Yukarıda belirtiğimiz hususların ışığında, seçimler için iyimserlikten karamsarlığa uzanan üç olası senaryodan bahsetmek mümkün.
Birinci senaryo, yetkili komisyonun, adaylık için uygun olduğuna karar verdiği kişiler arasından seçim yapılabileceği konusunda iyimser bir yaklaşımı var. Adayların çokluğu ve her biri için belirli bir güç tabanının varlığını göz önünde bulundurursak, seçimlerin ilk turda sonlanmayacağı müekkedtir. Zira en yüksek oyu alan iki aday arasında ikinci tura gidilecek. İkinci turda en yüksek oyu alan aday, yüzdelere bakılmaksızın kazanacak. Sonuç açıklandıktan sonra seçilen Cumhurbaşkanı, karşılaşacağı birçok iç ve dış engele rağmen yetkilerini kullanarak Libya devletinin yeniden kurulması için gerekli adımları atacaktır. Ama yine de ulusal Libya güçleri, birleşik istikrarlı bir Libya'da, çıkarları olan Arap ve uluslararası güçlerin desteğiyle ancak yoluna devam edebilecektir.
İkinci senaryo ise, seçimlerin hiç yapılmayacağı yönündedir. İster bazı adaylara yönelik protestoları, silah kullanımına kadar tırmandırmak, ister Seçim Komisyonunun, bir veya daha fazla adayı ihraç etmesini bahane ederek, seçime engel oluşturulabilir.

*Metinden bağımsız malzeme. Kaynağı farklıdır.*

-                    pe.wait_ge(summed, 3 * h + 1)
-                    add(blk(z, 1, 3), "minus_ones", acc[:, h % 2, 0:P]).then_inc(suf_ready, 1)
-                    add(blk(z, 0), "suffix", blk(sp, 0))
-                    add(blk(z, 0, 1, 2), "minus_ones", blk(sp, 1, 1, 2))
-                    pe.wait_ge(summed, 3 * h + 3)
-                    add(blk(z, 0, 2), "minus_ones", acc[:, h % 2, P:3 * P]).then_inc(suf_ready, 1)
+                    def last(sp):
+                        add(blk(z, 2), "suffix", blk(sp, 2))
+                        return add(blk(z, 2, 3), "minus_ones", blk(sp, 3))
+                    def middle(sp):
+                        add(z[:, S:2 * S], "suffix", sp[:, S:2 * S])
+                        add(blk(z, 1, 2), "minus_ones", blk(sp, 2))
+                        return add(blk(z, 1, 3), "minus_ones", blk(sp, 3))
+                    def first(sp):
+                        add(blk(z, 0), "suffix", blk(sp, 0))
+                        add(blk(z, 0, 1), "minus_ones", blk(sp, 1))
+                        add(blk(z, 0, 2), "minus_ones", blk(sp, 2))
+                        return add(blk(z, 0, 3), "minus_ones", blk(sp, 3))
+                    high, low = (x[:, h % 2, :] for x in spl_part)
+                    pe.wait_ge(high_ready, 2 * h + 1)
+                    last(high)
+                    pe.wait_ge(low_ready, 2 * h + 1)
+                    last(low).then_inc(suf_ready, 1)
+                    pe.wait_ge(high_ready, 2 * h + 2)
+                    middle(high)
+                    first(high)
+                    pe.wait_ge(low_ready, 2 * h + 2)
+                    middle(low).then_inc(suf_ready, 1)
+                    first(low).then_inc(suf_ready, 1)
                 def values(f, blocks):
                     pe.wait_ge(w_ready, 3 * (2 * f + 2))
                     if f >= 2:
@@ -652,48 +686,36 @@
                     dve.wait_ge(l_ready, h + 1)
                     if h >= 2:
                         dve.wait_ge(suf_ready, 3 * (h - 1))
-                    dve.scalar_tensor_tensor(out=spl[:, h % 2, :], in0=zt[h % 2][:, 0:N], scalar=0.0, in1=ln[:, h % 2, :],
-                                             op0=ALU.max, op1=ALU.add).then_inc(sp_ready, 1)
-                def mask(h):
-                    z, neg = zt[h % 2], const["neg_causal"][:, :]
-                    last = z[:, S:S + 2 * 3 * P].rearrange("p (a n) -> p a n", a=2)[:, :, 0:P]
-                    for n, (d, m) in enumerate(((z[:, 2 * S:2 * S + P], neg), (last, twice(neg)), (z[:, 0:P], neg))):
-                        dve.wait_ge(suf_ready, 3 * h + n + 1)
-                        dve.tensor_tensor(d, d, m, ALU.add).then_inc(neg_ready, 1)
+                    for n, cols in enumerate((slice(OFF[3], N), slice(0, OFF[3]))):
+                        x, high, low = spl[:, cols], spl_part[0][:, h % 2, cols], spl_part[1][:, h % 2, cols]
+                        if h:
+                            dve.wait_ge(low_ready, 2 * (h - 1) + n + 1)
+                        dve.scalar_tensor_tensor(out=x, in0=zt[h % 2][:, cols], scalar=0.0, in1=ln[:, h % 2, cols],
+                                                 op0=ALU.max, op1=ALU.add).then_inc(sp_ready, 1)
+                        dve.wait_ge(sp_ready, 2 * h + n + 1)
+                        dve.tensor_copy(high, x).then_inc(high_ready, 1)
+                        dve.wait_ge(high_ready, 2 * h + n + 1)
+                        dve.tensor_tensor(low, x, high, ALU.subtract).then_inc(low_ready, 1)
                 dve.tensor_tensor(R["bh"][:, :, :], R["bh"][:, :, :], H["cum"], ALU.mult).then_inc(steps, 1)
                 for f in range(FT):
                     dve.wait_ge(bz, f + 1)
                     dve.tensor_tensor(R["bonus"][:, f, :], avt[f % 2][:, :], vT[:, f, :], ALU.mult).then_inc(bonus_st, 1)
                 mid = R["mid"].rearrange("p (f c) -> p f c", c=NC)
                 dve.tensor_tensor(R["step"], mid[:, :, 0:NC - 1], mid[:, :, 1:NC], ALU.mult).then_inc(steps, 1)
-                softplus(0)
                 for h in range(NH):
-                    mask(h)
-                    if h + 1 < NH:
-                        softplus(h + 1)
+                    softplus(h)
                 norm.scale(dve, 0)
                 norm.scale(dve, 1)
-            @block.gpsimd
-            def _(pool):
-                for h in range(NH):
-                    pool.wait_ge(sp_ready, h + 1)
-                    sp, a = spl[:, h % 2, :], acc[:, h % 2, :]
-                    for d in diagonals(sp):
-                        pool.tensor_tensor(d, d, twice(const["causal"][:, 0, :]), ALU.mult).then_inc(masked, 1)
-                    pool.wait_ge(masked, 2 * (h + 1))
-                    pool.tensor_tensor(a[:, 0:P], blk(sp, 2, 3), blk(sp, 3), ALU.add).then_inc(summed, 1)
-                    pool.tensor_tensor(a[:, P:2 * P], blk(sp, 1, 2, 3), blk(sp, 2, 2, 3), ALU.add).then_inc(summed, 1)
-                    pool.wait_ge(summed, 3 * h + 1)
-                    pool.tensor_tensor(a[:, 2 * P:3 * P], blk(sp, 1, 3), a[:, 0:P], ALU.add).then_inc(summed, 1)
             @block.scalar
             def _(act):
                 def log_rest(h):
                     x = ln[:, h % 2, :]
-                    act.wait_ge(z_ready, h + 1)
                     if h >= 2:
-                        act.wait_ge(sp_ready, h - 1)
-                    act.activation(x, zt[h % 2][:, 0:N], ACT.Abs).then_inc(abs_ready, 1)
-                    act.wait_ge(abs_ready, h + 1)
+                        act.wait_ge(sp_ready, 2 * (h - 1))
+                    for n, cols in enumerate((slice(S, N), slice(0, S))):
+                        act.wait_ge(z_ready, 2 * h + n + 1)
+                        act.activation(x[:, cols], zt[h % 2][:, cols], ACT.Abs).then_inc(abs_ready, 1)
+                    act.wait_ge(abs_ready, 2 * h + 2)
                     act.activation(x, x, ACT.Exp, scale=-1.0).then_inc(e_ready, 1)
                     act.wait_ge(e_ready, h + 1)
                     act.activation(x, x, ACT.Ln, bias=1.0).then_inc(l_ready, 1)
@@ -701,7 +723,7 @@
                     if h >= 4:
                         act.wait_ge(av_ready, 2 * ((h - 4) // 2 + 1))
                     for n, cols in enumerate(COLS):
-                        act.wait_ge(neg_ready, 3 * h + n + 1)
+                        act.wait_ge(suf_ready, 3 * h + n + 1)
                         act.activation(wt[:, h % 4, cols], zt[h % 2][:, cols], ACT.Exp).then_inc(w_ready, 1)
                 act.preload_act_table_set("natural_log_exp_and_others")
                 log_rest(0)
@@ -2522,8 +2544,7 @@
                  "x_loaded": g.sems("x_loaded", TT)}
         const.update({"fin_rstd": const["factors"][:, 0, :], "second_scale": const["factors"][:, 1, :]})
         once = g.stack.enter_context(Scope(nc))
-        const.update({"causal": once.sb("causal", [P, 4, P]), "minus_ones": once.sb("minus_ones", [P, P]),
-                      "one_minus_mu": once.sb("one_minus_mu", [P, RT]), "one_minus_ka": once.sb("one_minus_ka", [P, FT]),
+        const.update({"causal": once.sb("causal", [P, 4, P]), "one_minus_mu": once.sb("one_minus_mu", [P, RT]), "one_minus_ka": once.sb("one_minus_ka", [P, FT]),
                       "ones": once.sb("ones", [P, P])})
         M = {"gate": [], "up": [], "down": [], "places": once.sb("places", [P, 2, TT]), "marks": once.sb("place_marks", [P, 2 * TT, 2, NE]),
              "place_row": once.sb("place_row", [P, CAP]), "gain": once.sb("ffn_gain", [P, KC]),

Özellikle muhaliflerin destekçileri silahlıysa, seçim komiteleri ile sayım komitelerinin genel merkezlerine saldırarak seçim sürecini sabote etmek gibi olaylar çıkartabilirler.
Geriye, seçimlerin yapılması ve sonuçlanması senaryosu kalıyor. Fakat seçim sonucundan memnun kalmayıp tüm sahneyi bozabilecek silahlara sahip olan güçler, bu sonucu sabote etmeye çalışacaklardır.
Bu üç senaryo, seçimlerin nasıl korunacağı ve bütünlüğün nasıl sağlanacağı konusunda birçok soruyu gündeme getiriyor. Aynı zamanda, deneyimler ışığında, bölünmüş toplumlarda çatışmayı önleyecek bir mekanizma olarak seçimlerin başarıya ulaşıp ulaşmayacağı merak konusu. Bütün bunların göz ardı edilmemesi gerekiyor.